WHAT YOU NEED TO DO:
Output, exactly and in full, the entries that appear below.

Segment Start: LISTED RECORDS

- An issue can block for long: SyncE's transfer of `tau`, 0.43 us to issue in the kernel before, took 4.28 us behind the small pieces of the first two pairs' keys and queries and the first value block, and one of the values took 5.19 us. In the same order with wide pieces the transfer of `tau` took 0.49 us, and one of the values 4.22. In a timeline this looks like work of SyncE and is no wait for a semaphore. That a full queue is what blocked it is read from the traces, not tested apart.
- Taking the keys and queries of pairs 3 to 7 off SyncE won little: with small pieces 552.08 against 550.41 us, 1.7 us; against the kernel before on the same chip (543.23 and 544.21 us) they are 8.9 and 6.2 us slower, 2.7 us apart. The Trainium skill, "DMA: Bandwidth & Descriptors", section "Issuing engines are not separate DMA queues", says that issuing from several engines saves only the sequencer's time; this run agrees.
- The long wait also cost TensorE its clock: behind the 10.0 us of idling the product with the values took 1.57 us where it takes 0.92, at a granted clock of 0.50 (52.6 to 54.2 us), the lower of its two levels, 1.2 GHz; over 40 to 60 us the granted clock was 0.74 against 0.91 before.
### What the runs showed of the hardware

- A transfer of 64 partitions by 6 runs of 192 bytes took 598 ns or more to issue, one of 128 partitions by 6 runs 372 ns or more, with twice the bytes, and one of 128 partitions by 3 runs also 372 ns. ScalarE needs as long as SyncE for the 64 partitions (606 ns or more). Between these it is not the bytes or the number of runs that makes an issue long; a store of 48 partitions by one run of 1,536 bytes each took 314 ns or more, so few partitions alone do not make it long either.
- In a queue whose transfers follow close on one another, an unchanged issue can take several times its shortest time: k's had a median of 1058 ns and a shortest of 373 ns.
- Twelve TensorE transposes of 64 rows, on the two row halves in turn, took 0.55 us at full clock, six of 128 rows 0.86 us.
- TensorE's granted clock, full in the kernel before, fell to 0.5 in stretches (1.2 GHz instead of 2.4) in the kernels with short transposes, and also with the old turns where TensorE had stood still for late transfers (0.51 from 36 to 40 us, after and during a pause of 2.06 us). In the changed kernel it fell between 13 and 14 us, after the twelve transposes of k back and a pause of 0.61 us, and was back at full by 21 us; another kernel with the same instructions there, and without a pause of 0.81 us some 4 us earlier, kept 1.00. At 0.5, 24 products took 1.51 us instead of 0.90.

Segment End: LISTED RECORDS

RESPONSE:
- An issue can block for long: SyncE's transfer of `tau`, 0.43 us to issue in the kernel before, took 4.28 us behind the small pieces of the first two pairs' keys and queries and the first value block, and one of the values took 5.19 us. In the same order with wide pieces the transfer of `tau` took 0.49 us, and one of the values 4.22. In a timeline this looks like work of SyncE and is no wait for a semaphore. That a full queue is what blocked it is read from the traces, not tested apart.
- Taking the keys and queries of pairs 3 to 7 off SyncE won little: with small pieces 552.08 against 550.41 us, 1.7 us; against the kernel before on the same chip (543.23 and 544.21 us) they are 8.9 and 6.2 us slower, 2.7 us apart. The Trainium skill, "DMA: Bandwidth & Descriptors", section "Issuing engines are not separate DMA queues", says that issuing from several engines saves only the sequencer's time; this run agrees.
- The long wait also cost TensorE its clock: behind the 10.0 us of idling the product with the values took 1.57 us where it takes 0.92, at a granted clock of 0.50 (52.6 to 54.2 us), the lower of its two levels, 1.2 GHz; over 40 to 60 us the granted clock was 0.74 against 0.91 before.
### What the runs showed of the hardware

- A transfer of 64 partitions by 6 runs of 192 bytes took 598 ns or more to issue, one of 128 partitions by 6 runs 372 ns or more, with twice the bytes, and one of 128 partitions by 3 runs also 372 ns. ScalarE needs as long as SyncE for the 64 partitions (606 ns or more). Between these it is not the bytes or the number of runs that makes an issue long; a store of 48 partitions by one run of 1,536 bytes each took 314 ns or more, so few partitions alone do not make it long either.
- In a queue whose transfers follow close on one another, an unchanged issue can take several times its shortest time: k's had a median of 1058 ns and a shortest of 373 ns.
- Twelve TensorE transposes of 64 rows, on the two row halves in turn, took 0.55 us at full clock, six of 128 rows 0.86 us.
- TensorE's granted clock, full in the kernel before, fell to 0.5 in stretches (1.2 GHz instead of 2.4) in the kernels with short transposes, and also with the old turns where TensorE had stood still for late transfers (0.51 from 36 to 40 us, after and during a pause of 2.06 us). In the changed kernel it fell between 13 and 14 us, after the twelve transposes of k back and a pause of 0.61 us, and was back at full by 21 us; another kernel with the same instructions there, and without a pause of 0.81 us some 4 us earlier, kept 1.00. At 0.5, 24 products took 1.51 us instead of 0.90.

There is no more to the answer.